The project was announced in October 2014. Filming took place between August and November 2014 in the south of England, with principal locations including Frensham Heights School near Farnham, Surrey.

==Episodes==

| No. | Title | Directed by | Written by | Original release date |
| 1 | "Flashback" | Jack Jewers | CJ Daugherty & Jack Jewers | 12 December 2014 |
The pilot episode begins with Allie and a junior student, Eleanor Crawley, walking across the beautiful and serene grounds of a private boarding school. Eleanor is eagerly asking about her background and how she ended up here. In flashback we see Allie as she was a year ago, in thick makeup and jeans with her heavily pierced friend Mark. Together they trash their inner London school, spray painting the walls, destroying a classroom, until they are finally arrested. Flash forward again. Her criminal past only makes Allie even more of a rock star in Eleanor's eyes. As the girls enter the school, we see the enormous gothic edifice of Cimmeria Academy for the first time.
| 2 | "The Other One" | Jack Jewers | CJ Daugherty | 19 December 2014 |
In this episode we're introduced to brooding heart-throb Carter West. He got the girl, then he lost the girl again to French rival Sylvain Cassel. Now Carter explains just how he blew it with Allie. How sorry he is about it. And how he'd give anything for just one more chance.
| 3 | "Power" | Jack Jewers | CJ Daugherty | 26 December 2014 |
Ruthless Nathaniel St John has only given one interview in his life. It was this one. In Parliament, where a TV crew comes to meet him. The questions grow increasingly hostile as the interviewer realises what Nathaniel is telling him – that the government isn't really in charge of the country. People like him are...
| 4 | "The Gilmore Girl" | Jack Jewers | CJ Daugherty | 2 January 2015 |
In this episode, mean girl Katie Gilmore gets to tell her side of the story. Why she hated Allie. And why she 'gave up the mean girl act and joined the good guys.'
| 5 | "All the Pretty Killers" | Jack Jewers | CJ Daugherty | 9 January 2015 |
In this episode, Allie dreams of her lost best friend, Jo Arringford. Allie gets to ask her the questions she longs to know the answers to: 'Does it hurt?' 'Are you happy?' But the dream turns into a nightmare... As it does every time...
| 6 | "Bang" | Jack Jewers | CJ Daugherty | 16 January 2015 |
In the season finale, Allie explains why she's so angry. Meanwhile, the forces of evil are stirring...

==Reception==

Night School was covered widely in the UK media on its release, with some international coverage too. The response was positive. The Guardian ran a front page story on the series and hosted the first episode. The US-based Daily Dot headlined their coverage "Start watching 'Night School' if you want to keep up with the tweens in your life" and described the series as "a heads-up as to what your younger sister or daughter will be talking about in a few weeks." Teen publications such as Maximum Pop!, Sugarscape, and Top of the Pops covered the series extensively, with positive reviews.

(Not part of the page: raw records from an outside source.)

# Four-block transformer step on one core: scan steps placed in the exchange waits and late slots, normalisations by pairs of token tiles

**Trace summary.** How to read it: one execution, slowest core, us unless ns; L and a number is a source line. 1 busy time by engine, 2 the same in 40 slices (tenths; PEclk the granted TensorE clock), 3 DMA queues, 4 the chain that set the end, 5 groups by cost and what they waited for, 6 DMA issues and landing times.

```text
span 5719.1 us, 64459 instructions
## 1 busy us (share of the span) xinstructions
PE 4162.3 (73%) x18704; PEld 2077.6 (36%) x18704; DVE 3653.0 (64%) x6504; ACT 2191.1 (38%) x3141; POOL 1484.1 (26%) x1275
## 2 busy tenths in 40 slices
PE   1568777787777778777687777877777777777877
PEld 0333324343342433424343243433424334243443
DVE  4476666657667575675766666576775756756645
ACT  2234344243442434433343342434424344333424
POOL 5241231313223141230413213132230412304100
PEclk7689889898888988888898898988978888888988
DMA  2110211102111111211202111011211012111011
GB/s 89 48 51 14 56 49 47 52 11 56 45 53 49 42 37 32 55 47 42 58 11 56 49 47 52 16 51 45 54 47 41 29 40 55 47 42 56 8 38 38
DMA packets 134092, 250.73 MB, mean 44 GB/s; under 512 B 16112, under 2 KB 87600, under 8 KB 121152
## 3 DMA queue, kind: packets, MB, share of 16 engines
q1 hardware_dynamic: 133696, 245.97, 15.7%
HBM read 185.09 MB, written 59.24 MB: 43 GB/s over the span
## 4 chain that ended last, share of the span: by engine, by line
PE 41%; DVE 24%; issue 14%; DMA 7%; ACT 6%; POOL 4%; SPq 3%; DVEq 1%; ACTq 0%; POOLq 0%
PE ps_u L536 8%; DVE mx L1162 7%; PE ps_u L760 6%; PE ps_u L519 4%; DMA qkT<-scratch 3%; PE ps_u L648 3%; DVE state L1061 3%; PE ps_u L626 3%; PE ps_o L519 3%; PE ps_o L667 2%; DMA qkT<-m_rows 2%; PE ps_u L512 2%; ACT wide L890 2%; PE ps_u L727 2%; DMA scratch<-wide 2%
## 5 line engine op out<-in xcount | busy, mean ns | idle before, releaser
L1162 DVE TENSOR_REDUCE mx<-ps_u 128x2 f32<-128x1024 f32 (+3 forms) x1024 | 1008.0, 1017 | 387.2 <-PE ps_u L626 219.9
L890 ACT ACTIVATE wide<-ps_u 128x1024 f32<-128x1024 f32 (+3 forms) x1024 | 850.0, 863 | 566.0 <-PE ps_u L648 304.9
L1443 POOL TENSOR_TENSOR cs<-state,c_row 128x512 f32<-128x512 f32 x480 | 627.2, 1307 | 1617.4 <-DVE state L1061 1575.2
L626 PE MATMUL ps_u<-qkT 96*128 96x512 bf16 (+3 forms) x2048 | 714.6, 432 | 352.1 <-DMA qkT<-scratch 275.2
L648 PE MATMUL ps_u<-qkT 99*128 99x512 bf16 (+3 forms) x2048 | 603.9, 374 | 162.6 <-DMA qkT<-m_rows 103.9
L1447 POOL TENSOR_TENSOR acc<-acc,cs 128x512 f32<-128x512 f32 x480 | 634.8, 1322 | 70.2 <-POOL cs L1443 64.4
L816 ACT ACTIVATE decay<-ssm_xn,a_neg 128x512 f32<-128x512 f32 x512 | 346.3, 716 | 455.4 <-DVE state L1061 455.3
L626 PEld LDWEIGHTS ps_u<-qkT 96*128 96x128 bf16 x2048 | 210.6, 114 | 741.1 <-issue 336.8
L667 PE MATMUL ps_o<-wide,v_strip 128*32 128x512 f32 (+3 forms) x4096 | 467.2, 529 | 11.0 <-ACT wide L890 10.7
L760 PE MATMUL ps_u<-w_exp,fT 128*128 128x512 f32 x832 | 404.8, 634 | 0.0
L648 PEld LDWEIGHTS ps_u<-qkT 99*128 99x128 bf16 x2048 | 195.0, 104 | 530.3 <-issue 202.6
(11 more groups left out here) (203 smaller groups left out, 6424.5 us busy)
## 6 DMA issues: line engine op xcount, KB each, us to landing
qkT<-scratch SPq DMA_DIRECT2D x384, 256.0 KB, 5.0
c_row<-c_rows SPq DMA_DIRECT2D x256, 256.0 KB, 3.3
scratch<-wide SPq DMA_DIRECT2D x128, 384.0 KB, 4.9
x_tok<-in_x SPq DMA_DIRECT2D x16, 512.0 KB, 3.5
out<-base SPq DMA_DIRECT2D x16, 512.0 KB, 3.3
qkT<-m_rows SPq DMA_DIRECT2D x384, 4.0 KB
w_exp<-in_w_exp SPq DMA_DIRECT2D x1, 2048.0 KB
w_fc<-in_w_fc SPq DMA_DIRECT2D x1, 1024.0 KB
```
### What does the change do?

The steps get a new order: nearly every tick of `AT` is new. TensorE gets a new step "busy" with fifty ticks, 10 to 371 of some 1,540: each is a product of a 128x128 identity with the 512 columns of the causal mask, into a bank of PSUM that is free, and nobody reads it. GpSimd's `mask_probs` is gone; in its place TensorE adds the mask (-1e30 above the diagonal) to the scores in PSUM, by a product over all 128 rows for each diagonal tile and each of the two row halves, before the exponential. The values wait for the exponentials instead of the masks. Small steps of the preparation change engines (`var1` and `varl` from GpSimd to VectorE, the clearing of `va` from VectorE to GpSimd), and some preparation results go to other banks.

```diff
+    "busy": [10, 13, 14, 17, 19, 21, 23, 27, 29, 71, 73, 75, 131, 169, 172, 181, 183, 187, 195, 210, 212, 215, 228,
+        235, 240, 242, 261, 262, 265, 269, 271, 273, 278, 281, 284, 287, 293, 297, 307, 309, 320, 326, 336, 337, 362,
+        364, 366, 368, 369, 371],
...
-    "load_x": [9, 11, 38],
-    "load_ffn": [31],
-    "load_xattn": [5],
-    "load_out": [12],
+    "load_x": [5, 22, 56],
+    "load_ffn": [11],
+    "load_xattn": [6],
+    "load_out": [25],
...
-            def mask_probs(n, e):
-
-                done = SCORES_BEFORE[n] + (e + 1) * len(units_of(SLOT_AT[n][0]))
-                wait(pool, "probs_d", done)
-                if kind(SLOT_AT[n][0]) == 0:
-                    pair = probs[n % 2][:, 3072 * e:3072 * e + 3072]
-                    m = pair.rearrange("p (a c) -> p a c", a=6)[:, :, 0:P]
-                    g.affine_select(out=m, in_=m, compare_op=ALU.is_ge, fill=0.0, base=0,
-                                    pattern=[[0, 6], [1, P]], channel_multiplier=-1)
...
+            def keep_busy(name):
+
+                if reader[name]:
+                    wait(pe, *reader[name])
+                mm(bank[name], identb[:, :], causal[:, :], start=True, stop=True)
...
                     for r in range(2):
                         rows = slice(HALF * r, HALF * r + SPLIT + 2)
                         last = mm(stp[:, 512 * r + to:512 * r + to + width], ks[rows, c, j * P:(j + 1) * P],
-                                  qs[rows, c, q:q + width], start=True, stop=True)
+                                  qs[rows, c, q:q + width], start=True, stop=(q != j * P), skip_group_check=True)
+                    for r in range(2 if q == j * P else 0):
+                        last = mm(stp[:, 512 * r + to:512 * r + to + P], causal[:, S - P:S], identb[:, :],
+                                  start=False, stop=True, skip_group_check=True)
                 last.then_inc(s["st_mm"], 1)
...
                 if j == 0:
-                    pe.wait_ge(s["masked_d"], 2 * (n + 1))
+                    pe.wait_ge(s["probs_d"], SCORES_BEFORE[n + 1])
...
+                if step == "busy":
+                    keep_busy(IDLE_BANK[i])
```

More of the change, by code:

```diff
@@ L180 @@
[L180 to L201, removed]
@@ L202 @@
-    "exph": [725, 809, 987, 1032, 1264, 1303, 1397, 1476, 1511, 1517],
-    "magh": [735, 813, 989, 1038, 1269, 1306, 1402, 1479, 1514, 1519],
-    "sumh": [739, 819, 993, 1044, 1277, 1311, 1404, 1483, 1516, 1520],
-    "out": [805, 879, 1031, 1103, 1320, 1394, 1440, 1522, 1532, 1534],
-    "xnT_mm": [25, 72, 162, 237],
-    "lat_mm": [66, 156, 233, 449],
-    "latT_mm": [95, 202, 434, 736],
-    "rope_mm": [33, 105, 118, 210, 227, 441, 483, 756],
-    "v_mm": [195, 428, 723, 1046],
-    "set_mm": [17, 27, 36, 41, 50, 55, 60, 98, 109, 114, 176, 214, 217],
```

The US-based Indie Series Network (originators of the Indie Soap Awards) named Night School the best web series in the world in its weekly poll of independently-produced web series three times, for Power, All the Pretty Killers, and Bang, and nominated a fourth time for The Gilmore Girl. The same polls named Danny Carmel best actor; and Jodie Hirst and Jessica Sargent best actress.

The series had extensive coverage in the regional UK media, including the Eastern Daily Press, the Southern Daily Echo, Get Surrey, the Bournemouth Daily Echo, and the Belfast Telegraph. BBC Radio and London Live broadcast news features and interviews about the series.

Night School was an official selection at the Marseille Web Fest, NYC Web Fest, Washington D.C. Web Fest, and Dublin Web Fest. In February 2016, Night School was nominated for five awards at the Indie Series Awards in Los Angeles.